9 dicembre 2011

No mobbing se si utilizzano espressioni scortesi

Rigettato il ricorso di un dipendente che lamentava di subire espressioni scortesi in un contesto aziendale caratterizzato da rapporti informali

Autore: Redazione Fiscal Focus
Premessa – Il Tribunale di Milano, con sentenza n. 5286 del 7 novembre 2011, ha stabilito che non costituisce mobbing la condotta dell’amministratore delegato che si rivolge a un dipendente rimproverandolo con termini scortesi e incivili al fine di sollecitarlo a una maggiore produttività in un contesto aziendale caratterizzato da rapporti informali anche se in tale ambiente il dipendente accusa un disagio psico-fisico.

La vicenda – Il dipendente, in data 29 novembre 2010, depositava ricorso perché lamentava di aver subito situazioni di mobbing a causa di alcuni insulti ed intemperanze rivolti nei suoi confronti da parte dell’amministratore delegato della società in occasione di alcune riunioni ed incontri di lavoro con la finalità, a suo dire, di isolarlo ed escluderlo dal contesto aziendale. Ad avviso del ricorrente, tale finalità sarebbe stata raggiunta in data 17 giugno 2010, ovvero nel momento in cui il dipendente ha accusato un infarto da attribuire, secondo il suo punto di vista, alle condotte inappropriate dell’amministratore delegato.

Il mobbing – Poiché il mobbing non ha una propria autonoma dignità giuridica, il Tribunale di Milano per decidere la controversia ha fatto esplicito riferimento alla Corte di cassazione n. 4774/2006, la quale stabilisce che esso consiste in: “una fattispecie di danno derivante da una condotta del datore di lavoro protratta nel tempo e con le caratteristiche della persecuzione, finalizzata all’emarginazione del lavoratore”. Gli elementi caratterizzanti di questo comportamento sono:
- la protrazione nel tempo della condotta attraverso una molteplicità di atti, sia giuridici, sia materiali, che, se considerati singolarmente, possono essere anche legittimi;
- la volontà dell’agente, che riconduce tali atti a un disegno unitario volto alla persecuzione o all'emarginazione del dipendente;
- il conseguente danno per la vittima, che può concretizzarsi in una lesione della sua sfera professionale, sessuale, morale, psicologica o fisica.

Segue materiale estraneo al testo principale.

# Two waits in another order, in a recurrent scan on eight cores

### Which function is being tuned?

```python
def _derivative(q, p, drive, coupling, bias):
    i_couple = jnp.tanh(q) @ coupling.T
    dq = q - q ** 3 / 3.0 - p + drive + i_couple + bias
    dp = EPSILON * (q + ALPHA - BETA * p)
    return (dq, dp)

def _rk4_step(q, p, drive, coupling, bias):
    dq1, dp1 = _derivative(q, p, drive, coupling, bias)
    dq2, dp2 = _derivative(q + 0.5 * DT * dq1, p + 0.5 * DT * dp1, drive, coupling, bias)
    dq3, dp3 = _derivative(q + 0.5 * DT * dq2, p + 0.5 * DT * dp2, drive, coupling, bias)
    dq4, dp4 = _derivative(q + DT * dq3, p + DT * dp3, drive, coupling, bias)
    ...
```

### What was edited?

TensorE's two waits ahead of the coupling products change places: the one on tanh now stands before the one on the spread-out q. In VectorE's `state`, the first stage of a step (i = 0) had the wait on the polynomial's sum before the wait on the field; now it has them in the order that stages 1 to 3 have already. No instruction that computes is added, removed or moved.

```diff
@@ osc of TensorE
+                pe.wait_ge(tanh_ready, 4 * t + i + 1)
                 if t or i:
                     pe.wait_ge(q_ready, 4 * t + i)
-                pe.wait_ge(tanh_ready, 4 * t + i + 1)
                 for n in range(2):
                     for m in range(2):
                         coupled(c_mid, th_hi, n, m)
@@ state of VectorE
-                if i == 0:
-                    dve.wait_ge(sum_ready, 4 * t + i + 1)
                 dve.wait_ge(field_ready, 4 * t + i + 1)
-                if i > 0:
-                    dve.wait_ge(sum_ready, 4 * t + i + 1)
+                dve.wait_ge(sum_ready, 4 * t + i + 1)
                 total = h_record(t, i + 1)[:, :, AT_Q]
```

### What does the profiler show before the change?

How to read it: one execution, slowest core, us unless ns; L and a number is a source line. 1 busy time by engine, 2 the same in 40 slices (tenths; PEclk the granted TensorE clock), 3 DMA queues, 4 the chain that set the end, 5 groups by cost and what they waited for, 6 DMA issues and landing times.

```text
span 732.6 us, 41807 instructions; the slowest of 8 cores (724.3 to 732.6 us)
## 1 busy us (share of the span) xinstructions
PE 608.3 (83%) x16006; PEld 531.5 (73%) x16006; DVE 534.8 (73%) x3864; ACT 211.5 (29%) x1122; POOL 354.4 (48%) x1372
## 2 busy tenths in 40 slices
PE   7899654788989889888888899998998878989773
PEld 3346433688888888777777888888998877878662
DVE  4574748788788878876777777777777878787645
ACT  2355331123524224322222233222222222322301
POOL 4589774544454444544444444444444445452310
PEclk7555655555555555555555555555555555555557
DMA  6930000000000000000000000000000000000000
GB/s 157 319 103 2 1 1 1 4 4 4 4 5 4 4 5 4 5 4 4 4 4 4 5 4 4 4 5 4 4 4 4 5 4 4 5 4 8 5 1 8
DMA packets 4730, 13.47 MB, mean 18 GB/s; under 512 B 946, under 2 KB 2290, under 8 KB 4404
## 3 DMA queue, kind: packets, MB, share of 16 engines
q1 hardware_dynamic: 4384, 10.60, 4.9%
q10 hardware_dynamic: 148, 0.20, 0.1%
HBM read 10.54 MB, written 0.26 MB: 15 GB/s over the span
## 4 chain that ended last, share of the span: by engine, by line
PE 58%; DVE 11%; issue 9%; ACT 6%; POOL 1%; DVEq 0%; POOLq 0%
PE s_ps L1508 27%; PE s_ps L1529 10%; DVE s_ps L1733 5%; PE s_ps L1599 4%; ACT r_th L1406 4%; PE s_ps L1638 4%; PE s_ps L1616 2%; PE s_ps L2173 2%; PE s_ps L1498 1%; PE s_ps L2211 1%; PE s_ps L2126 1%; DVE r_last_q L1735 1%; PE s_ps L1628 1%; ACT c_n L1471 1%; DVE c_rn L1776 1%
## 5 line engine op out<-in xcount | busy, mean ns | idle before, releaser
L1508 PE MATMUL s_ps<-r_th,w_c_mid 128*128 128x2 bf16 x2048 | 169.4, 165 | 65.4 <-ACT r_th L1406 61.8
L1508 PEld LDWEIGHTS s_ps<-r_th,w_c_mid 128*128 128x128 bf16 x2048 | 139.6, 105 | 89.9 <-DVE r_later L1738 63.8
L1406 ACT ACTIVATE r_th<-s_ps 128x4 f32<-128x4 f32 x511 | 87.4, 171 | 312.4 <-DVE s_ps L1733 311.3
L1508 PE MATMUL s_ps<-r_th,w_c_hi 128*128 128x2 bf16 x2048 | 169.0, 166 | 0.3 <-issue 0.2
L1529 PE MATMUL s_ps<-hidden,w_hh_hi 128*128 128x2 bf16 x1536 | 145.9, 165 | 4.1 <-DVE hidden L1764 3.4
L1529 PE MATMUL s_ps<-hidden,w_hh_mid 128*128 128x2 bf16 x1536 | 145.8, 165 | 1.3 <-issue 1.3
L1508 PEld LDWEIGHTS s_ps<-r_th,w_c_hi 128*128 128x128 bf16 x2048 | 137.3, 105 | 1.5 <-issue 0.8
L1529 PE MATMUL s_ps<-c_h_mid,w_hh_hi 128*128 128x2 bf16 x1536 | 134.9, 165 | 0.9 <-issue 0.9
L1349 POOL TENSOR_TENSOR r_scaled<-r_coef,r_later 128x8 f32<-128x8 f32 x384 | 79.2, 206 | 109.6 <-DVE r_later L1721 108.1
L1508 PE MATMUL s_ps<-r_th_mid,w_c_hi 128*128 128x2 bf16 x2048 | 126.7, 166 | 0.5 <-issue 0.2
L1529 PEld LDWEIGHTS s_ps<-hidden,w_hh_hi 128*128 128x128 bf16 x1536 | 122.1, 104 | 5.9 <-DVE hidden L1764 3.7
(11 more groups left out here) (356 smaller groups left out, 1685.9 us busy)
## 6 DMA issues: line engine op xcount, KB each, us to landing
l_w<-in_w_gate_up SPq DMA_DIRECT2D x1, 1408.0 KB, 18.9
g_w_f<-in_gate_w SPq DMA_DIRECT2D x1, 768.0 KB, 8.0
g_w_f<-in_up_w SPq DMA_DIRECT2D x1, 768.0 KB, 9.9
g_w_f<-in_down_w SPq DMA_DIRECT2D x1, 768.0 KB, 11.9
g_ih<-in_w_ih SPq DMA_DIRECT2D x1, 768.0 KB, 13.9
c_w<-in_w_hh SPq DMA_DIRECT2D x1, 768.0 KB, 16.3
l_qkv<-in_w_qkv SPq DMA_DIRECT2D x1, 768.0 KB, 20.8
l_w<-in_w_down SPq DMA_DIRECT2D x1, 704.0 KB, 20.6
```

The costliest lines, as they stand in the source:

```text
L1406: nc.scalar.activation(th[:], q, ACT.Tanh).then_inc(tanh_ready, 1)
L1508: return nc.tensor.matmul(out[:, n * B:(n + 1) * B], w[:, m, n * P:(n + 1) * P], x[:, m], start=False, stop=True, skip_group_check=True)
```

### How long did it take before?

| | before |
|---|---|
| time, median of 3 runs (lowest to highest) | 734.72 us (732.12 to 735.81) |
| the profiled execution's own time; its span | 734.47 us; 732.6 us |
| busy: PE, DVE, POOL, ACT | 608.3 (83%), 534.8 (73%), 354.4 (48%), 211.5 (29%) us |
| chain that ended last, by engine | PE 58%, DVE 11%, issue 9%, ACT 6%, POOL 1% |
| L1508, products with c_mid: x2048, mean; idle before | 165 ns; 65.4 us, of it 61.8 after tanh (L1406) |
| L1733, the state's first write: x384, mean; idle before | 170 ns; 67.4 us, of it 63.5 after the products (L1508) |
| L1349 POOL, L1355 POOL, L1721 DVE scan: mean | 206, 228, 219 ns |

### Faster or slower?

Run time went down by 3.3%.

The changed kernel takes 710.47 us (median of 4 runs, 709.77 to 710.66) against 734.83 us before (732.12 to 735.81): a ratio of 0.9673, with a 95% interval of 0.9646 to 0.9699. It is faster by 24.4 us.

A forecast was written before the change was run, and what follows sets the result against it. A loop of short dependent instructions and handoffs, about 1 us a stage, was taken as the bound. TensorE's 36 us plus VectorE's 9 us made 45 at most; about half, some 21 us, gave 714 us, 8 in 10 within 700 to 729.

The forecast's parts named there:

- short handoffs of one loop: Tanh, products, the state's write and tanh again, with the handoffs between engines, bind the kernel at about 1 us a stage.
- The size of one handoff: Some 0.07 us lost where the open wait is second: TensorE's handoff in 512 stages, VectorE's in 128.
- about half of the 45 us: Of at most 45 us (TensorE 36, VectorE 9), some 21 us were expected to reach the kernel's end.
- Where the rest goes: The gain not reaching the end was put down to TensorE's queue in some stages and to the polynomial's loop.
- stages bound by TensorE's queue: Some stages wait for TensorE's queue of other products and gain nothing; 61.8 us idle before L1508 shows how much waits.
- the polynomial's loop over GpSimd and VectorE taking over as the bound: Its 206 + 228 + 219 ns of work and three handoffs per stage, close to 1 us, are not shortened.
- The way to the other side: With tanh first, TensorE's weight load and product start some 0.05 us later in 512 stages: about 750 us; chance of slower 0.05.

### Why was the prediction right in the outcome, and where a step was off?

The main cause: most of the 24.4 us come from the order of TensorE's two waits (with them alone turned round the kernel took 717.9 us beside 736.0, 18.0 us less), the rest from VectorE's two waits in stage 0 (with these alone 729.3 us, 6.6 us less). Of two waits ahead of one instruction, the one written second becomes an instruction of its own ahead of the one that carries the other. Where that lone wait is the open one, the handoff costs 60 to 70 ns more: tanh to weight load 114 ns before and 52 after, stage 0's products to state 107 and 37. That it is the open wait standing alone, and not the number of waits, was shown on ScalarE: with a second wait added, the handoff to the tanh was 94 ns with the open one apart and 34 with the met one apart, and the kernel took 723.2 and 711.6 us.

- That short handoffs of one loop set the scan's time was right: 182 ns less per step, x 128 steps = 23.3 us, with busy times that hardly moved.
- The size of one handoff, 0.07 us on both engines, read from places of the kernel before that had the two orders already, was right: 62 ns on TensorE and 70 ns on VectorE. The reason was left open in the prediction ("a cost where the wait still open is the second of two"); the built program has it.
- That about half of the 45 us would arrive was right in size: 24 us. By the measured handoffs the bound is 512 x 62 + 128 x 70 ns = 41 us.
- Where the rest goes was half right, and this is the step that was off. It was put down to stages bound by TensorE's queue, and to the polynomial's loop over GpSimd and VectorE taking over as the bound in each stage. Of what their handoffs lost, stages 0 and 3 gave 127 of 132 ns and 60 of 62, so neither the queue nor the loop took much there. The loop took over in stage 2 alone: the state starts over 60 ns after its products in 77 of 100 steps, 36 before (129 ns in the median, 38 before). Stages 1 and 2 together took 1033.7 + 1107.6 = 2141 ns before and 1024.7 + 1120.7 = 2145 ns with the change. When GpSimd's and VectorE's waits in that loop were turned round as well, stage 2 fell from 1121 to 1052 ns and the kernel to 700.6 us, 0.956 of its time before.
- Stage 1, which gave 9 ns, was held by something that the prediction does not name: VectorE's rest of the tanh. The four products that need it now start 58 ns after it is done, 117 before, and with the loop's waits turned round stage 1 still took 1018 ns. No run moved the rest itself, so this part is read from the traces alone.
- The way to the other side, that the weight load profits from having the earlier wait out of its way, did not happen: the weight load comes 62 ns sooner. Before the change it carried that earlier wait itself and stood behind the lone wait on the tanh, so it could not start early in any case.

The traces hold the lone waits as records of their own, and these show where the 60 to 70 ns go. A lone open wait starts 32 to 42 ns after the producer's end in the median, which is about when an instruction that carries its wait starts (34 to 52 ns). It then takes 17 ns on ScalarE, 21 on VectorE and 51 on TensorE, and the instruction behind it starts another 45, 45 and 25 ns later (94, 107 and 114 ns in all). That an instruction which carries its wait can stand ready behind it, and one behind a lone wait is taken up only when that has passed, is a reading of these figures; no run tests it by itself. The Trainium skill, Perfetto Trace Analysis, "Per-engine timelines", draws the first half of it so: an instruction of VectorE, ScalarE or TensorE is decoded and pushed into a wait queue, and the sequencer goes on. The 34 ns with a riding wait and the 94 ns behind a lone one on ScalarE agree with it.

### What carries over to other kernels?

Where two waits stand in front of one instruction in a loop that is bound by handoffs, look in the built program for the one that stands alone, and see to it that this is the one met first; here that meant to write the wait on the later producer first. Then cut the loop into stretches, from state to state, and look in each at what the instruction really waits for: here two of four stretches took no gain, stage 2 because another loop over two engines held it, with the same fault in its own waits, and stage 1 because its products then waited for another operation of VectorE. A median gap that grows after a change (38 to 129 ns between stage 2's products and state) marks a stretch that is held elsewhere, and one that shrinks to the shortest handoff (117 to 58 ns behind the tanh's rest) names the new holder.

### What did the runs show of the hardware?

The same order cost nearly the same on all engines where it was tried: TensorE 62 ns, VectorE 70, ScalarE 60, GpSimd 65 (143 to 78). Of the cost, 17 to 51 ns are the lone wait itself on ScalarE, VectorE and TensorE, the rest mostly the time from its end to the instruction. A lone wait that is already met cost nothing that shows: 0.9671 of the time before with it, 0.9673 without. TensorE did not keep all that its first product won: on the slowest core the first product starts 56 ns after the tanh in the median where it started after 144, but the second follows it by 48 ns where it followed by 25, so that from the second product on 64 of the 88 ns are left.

La sentenza – Innanzitutto, occorre sottolineare che dall’istruttoria esperita emergeva chiaramente come l’amministratore della società fosse aduso a non curare particolarmente la forma delle sue comunicazioni, utilizzando più volte termini inappropriati e volgari. Occorre evidenziare però che, in generale, le comunicazioni e i rapporti all’interno dell’azienda avevano un tenore piuttosto informale e anche il ricorrente si rivolgeva con espressioni gergali ai propri colleghi, ivi incluso lo stesso amministratore delegato. Passando a esaminare la sentenza in questione, il Tribunale di Milano ha ritenuto che gli elementi costitutivi della fattispecie di mobbing non potevano considerarsi sussistenti in quanto non sarebbe stata in alcun modo provata l’esistenza di un disegno persecutorio elaborato e a tal fine perseguito dalla società e, in particolar modo, dal suo amministratore delegato, in danno del dipendente. Pertanto, il giudice ha rilevato che l’utilizzo occasionale di termini scortesi, non possono essere considerati di per sé elementi di una condotta mobbizzante, in quanto non finalizzati alla persecuzione o all’emarginazione del dipendente dall’ambiente lavorativo, specie se adoperati da soggetti propensi all’utilizzo di un linguaggio informale. In definitiva, il ricorso del dipendente è stato rigettato, con compensazione integrale delle spese di giudizio tra le parti.